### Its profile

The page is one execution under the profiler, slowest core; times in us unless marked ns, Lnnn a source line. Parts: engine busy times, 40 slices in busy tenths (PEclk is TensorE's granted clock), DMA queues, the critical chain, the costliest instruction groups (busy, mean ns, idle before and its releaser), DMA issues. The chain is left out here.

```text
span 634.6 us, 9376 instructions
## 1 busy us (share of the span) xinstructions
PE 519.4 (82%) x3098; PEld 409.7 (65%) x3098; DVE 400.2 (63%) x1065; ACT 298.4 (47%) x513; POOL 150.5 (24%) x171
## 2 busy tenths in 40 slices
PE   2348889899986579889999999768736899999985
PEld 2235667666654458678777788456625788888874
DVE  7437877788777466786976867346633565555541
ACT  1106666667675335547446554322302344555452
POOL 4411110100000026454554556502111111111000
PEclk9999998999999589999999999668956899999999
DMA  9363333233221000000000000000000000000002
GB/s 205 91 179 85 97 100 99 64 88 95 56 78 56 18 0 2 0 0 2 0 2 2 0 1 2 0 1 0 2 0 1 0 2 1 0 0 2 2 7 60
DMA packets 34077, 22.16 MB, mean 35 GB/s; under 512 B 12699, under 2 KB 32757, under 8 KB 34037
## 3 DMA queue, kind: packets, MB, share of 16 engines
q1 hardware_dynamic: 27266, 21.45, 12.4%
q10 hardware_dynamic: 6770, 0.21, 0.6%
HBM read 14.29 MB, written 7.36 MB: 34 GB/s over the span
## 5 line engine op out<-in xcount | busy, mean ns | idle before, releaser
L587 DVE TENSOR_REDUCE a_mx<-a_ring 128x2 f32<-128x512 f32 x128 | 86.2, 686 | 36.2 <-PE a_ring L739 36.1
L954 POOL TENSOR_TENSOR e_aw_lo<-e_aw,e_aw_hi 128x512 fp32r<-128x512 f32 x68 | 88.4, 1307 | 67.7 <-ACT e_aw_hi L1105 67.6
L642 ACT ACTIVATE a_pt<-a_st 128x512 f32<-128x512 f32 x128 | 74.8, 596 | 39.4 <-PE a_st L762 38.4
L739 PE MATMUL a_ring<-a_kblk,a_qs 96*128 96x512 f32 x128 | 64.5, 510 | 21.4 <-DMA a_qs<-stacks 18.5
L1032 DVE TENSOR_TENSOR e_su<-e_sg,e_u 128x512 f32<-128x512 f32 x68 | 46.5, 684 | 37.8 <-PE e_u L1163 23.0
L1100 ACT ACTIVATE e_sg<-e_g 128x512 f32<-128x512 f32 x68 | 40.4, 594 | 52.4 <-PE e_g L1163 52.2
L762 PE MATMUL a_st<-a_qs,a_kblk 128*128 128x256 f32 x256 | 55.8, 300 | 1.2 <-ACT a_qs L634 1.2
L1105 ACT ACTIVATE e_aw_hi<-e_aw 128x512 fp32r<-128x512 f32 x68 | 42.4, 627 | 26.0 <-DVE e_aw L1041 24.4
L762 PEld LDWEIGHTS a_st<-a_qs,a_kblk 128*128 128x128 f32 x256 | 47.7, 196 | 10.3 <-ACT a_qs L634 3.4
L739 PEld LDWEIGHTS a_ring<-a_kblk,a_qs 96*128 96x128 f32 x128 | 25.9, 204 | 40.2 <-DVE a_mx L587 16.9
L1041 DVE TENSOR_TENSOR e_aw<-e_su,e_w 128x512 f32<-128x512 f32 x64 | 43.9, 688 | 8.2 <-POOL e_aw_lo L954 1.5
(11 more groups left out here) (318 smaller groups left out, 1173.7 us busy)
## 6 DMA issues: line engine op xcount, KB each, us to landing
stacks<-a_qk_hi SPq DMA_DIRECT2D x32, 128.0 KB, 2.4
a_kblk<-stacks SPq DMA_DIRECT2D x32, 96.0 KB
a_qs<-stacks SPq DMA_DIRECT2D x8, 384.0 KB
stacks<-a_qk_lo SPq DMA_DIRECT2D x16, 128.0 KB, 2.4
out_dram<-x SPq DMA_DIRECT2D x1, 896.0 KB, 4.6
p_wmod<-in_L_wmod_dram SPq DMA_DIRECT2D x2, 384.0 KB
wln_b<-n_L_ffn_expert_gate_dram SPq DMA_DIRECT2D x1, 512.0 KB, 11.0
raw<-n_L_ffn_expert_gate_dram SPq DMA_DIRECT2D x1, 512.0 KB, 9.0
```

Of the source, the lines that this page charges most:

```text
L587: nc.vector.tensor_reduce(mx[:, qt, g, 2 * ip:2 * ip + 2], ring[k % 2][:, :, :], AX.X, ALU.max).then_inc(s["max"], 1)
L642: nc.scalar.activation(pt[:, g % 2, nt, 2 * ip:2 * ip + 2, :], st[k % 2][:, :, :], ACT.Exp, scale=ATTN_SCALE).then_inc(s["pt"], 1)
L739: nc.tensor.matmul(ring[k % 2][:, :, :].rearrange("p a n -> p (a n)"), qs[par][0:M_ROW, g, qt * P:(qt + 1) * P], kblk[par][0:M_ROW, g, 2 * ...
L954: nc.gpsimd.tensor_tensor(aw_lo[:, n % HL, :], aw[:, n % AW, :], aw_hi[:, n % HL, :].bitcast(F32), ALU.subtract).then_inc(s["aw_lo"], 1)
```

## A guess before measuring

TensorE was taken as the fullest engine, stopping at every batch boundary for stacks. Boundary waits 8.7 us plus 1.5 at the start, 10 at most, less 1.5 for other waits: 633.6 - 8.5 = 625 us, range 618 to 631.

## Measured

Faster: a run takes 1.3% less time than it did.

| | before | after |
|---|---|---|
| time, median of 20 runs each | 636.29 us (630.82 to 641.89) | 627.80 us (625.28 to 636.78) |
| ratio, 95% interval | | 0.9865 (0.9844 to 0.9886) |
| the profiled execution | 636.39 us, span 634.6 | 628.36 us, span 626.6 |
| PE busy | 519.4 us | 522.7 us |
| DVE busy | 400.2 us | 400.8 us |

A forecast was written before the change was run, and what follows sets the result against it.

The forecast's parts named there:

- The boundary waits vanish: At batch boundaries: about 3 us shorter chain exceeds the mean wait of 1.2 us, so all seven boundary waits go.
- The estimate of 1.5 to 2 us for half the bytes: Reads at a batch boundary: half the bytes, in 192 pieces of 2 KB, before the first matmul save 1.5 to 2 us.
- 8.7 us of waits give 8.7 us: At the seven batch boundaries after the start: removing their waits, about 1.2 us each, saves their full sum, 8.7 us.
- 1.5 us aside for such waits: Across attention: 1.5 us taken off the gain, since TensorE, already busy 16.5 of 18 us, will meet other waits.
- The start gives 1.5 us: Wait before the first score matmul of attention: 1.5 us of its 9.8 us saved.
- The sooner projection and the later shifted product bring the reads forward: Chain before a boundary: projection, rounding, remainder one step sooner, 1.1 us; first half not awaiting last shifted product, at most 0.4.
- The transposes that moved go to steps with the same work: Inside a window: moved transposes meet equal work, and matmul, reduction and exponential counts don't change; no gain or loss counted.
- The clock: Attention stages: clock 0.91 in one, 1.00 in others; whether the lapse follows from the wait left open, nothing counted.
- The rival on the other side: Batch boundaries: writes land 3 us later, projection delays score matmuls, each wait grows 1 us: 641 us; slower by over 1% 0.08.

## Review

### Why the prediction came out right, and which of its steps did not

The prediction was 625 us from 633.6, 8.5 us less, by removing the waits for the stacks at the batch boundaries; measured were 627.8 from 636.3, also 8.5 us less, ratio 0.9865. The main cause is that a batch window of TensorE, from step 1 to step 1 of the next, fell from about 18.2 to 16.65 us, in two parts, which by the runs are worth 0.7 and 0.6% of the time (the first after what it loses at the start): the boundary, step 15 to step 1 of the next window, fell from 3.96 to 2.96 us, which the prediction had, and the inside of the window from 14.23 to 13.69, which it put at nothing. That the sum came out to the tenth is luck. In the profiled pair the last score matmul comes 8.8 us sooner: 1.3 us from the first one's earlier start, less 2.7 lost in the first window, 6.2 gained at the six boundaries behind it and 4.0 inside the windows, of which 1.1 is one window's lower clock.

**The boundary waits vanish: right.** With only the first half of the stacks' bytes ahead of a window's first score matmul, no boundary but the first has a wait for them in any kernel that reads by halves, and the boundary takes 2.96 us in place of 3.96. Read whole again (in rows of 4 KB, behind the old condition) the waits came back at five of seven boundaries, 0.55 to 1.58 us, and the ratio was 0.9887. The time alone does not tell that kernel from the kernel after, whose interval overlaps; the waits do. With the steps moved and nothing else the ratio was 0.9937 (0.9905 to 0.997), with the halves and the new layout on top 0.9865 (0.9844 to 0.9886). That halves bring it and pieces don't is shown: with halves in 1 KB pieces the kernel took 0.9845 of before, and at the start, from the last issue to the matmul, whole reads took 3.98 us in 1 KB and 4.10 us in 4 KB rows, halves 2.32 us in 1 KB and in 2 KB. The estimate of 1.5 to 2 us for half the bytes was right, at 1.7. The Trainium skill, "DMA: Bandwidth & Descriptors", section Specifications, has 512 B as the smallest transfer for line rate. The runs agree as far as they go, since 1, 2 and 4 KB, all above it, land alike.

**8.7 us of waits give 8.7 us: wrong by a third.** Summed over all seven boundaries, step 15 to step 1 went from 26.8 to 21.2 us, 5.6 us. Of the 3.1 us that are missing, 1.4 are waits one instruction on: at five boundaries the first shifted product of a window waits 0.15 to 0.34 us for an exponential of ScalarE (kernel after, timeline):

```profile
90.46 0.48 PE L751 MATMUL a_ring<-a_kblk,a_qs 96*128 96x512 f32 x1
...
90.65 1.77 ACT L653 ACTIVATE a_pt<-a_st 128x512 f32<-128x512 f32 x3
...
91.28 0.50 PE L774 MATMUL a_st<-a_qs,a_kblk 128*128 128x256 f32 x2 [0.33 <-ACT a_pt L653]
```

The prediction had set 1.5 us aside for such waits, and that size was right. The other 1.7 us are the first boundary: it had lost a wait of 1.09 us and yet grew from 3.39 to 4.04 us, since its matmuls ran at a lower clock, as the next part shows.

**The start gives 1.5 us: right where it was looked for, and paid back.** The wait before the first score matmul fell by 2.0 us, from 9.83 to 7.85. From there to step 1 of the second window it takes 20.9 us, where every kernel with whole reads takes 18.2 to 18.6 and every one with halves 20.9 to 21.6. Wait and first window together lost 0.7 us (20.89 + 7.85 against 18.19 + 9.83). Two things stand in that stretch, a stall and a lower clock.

:: EXERCISE ::
Copy from the entries only those lines that hold the word "LDWEIGHTS".

:: REPLY TO THE EXERCISE ::
L762 PEld LDWEIGHTS a_st<-a_qs,a_kblk 128*128 128x128 f32 x256 | 47.7, 196 | 10.3 <-ACT a_qs L634 3.4
L739 PEld LDWEIGHTS a_ring<-a_kblk,a_qs 96*128 96x128 f32 x128 | 25.9, 204 | 40.2 <-DVE a_mx L587 16.9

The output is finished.